Replication Lab: The China Syndrome and Shift-Share Instruments

Replicate the shift-share instrumental variables analysis from Autor et al. (2013). Construct a Bartik-style instrument from industry shares and national import shocks, estimate the first stage and 2SLS, and conduct Rotemberg weights diagnostics.

Overview

In this replication lab, you will reproduce the key results from one of the most influential papers on trade and local labor markets:

Autor, David H., David Dorn, and Gordon H. Hanson. 2013. "The China Syndrome: Local Labor Market Effects of Import Competition in the United States." American Economic Review 103(6): 2121–2168.

Autor et al. (ADH) study how rising Chinese imports affected U.S. commuting zones (CZs) from 1990 to 2007. The key challenge is that import growth may be endogenous (driven by U.S. demand shocks). ADH address endogeneity using a shift-share (Bartik) instrument: they interact pre-period industry employment shares at the CZ level (the "shares") with national-level growth in Chinese imports to other high-income countries (the "shifts"). The instrument isolates supply-driven Chinese import growth from U.S. demand shocks.

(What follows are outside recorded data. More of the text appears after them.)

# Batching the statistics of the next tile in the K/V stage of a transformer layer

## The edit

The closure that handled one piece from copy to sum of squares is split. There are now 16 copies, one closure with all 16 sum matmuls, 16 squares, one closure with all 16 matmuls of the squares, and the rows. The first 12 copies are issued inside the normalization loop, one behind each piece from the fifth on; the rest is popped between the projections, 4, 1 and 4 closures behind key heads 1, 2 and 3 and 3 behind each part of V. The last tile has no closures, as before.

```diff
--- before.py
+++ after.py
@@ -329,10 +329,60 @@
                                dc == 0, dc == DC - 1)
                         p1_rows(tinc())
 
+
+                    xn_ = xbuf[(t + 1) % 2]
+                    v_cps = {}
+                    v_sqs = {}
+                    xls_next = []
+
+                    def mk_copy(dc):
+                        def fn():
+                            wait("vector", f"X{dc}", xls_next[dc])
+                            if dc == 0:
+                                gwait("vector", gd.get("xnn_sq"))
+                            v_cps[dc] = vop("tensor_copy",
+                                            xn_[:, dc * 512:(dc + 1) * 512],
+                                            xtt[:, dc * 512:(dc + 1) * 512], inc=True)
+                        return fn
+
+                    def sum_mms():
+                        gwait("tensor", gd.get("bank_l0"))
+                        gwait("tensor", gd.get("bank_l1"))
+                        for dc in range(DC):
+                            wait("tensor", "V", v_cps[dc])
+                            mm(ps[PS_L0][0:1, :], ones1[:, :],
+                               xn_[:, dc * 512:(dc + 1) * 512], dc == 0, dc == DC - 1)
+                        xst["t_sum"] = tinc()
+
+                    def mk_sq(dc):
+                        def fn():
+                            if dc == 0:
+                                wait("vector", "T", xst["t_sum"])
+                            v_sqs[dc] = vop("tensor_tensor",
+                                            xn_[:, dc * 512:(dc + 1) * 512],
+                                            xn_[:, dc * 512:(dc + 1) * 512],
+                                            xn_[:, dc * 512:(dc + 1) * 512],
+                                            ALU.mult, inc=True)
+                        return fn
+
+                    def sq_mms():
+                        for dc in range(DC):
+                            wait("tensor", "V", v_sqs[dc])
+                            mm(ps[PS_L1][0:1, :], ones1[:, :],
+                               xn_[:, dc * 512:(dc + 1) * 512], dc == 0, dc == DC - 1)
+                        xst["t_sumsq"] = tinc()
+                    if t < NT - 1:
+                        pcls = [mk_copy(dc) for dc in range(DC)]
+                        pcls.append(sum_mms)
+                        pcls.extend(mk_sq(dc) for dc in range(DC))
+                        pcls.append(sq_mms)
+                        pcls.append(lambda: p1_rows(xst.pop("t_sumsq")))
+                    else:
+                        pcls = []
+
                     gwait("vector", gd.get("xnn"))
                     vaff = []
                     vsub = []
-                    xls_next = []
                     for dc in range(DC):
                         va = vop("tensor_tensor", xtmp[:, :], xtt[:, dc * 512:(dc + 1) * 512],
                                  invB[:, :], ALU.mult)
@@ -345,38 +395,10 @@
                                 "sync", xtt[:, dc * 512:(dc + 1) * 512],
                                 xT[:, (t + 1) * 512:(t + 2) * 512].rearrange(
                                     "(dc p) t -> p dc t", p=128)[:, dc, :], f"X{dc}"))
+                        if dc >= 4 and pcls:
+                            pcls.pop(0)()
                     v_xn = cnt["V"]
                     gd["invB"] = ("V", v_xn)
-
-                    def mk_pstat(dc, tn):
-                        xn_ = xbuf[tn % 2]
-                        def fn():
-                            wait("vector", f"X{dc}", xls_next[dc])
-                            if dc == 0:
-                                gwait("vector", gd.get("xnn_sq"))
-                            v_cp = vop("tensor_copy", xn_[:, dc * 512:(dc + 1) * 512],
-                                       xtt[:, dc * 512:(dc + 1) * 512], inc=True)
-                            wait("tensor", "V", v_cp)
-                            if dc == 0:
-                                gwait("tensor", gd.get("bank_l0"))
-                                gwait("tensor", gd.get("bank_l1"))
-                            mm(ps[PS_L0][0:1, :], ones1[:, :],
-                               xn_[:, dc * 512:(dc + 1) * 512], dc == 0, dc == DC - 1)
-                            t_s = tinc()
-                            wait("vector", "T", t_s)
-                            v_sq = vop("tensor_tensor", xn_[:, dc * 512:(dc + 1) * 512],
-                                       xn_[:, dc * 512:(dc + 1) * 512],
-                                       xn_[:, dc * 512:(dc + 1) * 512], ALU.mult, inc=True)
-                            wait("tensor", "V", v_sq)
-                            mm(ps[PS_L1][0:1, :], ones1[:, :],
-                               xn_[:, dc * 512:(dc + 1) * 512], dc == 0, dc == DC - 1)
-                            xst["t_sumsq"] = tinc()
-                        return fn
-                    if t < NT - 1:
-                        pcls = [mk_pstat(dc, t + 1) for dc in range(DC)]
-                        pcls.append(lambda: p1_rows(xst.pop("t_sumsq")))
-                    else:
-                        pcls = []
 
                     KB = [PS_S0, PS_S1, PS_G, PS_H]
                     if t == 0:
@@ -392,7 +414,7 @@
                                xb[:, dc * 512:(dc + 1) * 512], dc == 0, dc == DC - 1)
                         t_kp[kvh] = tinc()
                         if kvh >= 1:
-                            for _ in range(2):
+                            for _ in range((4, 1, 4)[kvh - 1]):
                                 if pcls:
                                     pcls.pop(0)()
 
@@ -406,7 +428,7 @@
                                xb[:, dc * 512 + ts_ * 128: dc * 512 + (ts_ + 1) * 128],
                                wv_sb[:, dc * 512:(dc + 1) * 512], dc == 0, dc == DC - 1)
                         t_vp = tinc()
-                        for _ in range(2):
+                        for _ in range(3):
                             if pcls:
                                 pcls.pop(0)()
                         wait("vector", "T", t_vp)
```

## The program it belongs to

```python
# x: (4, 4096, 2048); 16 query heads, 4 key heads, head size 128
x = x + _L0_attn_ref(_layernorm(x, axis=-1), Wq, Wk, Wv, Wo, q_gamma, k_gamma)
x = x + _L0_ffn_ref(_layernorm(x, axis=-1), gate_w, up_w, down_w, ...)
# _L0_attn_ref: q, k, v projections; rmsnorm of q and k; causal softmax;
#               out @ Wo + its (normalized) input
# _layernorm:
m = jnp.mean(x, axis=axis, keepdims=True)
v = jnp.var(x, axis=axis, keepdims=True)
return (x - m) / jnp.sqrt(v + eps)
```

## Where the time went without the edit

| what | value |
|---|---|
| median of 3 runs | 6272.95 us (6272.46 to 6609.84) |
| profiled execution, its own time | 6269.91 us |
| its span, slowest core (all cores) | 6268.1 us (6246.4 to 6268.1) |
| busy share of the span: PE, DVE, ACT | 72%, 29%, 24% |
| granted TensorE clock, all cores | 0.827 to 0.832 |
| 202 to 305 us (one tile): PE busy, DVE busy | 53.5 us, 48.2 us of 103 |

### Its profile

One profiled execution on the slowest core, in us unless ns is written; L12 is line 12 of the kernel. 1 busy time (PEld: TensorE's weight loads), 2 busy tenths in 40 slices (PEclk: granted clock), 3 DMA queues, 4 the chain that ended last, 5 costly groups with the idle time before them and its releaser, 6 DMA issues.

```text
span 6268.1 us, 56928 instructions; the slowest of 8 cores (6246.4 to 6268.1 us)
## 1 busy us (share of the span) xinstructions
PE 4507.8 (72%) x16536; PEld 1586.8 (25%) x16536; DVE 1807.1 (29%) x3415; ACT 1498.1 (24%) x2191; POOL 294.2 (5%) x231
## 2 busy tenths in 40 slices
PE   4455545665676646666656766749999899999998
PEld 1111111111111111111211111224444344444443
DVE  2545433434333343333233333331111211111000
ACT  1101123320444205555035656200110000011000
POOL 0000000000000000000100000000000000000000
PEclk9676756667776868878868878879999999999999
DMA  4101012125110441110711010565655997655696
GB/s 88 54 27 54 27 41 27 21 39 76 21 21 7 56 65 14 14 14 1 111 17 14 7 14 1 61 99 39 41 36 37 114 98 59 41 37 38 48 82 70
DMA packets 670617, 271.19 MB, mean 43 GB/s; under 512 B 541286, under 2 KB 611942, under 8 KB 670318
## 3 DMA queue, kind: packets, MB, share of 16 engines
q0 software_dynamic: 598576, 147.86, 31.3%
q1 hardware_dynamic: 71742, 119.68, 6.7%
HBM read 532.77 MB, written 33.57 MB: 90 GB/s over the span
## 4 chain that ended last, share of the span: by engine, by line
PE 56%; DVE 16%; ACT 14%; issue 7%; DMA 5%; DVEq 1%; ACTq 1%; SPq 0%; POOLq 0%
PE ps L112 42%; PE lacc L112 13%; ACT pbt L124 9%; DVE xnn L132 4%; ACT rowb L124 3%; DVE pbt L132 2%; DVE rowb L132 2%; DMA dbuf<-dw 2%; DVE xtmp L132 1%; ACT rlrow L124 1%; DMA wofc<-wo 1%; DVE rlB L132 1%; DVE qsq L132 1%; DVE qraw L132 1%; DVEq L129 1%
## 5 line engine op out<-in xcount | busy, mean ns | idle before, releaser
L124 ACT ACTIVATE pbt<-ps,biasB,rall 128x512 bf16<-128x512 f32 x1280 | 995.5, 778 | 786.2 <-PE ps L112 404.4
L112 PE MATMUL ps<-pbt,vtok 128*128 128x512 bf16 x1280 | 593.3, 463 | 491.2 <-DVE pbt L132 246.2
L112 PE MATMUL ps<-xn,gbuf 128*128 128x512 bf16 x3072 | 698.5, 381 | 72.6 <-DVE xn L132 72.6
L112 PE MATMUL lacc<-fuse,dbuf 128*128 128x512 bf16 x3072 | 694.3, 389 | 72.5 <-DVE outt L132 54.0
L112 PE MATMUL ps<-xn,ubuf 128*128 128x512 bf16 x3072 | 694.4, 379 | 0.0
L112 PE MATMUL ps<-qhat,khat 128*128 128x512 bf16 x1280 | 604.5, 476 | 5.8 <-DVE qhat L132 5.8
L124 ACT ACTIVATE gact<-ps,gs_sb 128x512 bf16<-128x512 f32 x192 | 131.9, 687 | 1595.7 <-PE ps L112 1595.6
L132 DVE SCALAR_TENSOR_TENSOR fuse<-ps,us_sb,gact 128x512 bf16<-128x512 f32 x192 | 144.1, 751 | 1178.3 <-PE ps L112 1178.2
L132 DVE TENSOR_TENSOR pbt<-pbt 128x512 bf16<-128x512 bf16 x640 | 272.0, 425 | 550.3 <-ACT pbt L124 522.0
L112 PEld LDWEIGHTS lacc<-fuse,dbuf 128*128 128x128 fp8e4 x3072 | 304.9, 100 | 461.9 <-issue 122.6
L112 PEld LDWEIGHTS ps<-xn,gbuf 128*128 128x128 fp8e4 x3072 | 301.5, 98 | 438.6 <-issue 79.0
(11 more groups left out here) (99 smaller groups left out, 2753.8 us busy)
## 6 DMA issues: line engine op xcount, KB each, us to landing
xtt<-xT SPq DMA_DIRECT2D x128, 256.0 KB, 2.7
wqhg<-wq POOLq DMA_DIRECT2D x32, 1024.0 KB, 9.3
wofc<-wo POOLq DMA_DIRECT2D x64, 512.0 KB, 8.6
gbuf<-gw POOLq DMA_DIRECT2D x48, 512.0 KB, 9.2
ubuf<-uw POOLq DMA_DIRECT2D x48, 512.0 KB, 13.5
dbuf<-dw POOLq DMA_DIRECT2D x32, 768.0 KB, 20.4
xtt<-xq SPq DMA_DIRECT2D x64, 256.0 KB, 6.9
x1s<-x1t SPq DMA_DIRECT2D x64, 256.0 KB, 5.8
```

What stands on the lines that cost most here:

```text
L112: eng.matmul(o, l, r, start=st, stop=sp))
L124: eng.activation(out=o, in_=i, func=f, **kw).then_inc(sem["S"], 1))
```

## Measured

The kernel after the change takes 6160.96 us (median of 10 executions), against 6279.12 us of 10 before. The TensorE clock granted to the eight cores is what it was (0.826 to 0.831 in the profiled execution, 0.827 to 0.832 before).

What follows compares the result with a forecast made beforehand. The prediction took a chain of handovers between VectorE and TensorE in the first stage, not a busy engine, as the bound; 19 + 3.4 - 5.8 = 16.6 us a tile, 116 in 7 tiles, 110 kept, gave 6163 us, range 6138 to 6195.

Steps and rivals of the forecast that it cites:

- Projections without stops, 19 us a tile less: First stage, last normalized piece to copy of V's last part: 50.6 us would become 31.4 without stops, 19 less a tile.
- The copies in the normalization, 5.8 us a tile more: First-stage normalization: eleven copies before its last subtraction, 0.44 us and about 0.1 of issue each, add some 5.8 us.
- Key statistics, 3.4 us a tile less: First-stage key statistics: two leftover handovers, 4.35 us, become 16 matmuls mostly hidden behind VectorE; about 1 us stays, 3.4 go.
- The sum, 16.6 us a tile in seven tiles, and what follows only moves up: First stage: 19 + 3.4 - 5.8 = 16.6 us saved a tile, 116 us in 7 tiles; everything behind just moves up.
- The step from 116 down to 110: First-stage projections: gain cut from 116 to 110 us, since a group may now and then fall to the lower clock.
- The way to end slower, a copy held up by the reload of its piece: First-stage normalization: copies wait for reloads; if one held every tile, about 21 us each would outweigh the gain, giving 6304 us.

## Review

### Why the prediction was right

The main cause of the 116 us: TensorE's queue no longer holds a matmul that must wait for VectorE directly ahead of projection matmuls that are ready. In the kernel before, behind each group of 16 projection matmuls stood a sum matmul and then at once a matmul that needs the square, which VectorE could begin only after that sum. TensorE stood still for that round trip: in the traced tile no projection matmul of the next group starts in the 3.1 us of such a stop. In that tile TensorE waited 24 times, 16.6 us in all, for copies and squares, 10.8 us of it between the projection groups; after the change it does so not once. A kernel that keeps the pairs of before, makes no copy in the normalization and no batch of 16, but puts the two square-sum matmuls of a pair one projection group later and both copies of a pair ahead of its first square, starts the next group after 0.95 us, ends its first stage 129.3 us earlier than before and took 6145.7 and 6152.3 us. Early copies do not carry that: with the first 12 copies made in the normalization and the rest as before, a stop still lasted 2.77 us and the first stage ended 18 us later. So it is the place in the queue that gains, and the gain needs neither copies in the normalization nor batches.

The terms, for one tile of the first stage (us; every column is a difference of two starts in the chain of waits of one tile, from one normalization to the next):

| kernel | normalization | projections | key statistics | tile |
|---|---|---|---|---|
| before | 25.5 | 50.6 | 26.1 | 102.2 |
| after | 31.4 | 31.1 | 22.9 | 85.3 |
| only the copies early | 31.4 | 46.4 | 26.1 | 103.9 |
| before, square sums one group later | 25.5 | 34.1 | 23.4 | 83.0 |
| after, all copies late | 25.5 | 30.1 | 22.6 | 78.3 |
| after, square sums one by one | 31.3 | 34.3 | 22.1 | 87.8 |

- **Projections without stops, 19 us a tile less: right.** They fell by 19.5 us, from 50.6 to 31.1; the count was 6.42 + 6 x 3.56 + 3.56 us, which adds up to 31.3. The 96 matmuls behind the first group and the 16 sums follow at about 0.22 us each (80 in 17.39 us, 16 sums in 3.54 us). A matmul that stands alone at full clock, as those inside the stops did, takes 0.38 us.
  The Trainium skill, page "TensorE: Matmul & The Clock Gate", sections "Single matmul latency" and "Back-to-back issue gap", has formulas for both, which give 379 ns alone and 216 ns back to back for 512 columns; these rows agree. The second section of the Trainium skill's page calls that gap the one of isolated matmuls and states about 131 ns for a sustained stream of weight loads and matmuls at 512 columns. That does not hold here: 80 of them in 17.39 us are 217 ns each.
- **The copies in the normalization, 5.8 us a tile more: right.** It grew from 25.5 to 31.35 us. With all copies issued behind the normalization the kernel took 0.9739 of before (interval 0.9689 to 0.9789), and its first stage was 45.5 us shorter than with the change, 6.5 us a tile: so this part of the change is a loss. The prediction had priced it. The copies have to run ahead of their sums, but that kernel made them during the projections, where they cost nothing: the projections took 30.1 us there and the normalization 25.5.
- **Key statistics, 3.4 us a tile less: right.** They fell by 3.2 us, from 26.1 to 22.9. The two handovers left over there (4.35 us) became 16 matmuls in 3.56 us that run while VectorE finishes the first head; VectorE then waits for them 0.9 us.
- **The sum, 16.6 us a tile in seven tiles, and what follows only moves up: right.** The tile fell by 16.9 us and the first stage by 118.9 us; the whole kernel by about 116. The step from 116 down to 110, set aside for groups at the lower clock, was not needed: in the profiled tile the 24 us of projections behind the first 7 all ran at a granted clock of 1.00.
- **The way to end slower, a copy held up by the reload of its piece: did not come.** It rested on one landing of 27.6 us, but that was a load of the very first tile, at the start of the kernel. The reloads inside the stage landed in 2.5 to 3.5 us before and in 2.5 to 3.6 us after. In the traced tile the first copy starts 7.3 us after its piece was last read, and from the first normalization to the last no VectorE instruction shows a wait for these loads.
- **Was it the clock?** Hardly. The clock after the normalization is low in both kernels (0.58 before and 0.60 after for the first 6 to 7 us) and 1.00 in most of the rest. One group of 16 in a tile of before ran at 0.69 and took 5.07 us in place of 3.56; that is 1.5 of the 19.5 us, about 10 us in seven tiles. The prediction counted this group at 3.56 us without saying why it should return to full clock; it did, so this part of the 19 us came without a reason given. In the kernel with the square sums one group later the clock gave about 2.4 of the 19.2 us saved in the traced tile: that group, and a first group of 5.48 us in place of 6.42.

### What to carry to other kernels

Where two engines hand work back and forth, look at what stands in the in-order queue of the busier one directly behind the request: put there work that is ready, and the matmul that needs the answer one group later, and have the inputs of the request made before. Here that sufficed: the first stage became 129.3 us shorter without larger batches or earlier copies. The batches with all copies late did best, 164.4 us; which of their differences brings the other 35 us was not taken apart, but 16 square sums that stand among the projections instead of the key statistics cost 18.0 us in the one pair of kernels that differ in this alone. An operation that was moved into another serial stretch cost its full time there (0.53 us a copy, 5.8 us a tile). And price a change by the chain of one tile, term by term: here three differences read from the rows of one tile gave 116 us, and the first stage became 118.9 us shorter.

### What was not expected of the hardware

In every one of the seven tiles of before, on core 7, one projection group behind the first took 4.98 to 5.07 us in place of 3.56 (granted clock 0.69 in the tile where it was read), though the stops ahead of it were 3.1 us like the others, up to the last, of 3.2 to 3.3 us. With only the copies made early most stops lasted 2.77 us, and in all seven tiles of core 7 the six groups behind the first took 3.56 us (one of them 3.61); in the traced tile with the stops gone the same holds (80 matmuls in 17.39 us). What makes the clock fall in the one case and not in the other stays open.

Why the ADH paper matters: It demonstrated that the local labor market consequences of trade shocks are large, persistent, and geographically concentrated. The paper also popularized the shift-share instrument, which is now one of the most common identification strategies in applied economics.

What you will do:

  • Simulate commuting-zone-level data with industry employment shares
  • Construct the shift-share (Bartik) instrument
  • Estimate OLS and the first stage of the IV
  • Estimate 2SLS using the shift-share instrument
  • Conduct Rotemberg weights diagnostics to assess which industries drive the results

Step 1: Simulate Commuting Zone Data with Industry Shares

Each commuting zone has an initial distribution of employment across industries. Chinese import growth varies at the industry level, and the shift-share instrument aggregates industry-level shocks using CZ-specific shares as weights.

library(fixest)
library(ivreg)

set.seed(2013)

n_cz <- 722; n_ind <- 20

# Industry shares (Dirichlet)
shares <- matrix(rgamma(n_cz * n_ind, 2, 1), n_cz, n_ind)
shares <- shares / rowSums(shares)

# Import growth (China to US and to other countries)
ig_china <- c(rexp(10, 1/5), rexp(10, 1/0.5))
ig_other <- pmax(ig_china * (0.8 + rnorm(n_ind, 0, 0.2)), 0)

# Shift-share variables
di_us <- shares %*% ig_china
di_other <- shares %*% ig_other

# Confounders and outcome
demand <- rnorm(n_cz)
di_us <- di_us + 0.5 * demand
beta_true <- -0.75
eps <- rnorm(n_cz)
delta_mfg <- beta_true * di_us + 0.3 * demand + eps

dt <- data.frame(cz = 1:n_cz, delta_mfg = as.numeric(delta_mfg),
               di_us = as.numeric(di_us), di_other = as.numeric(di_other),
               pop_log = rnorm(n_cz, 10.5, 1.2),
               pct_college = rnorm(n_cz, 0.22, 0.08),
               pct_foreign = pmin(pmax(rnorm(n_cz, 0.08, 0.06), 0), 0.5))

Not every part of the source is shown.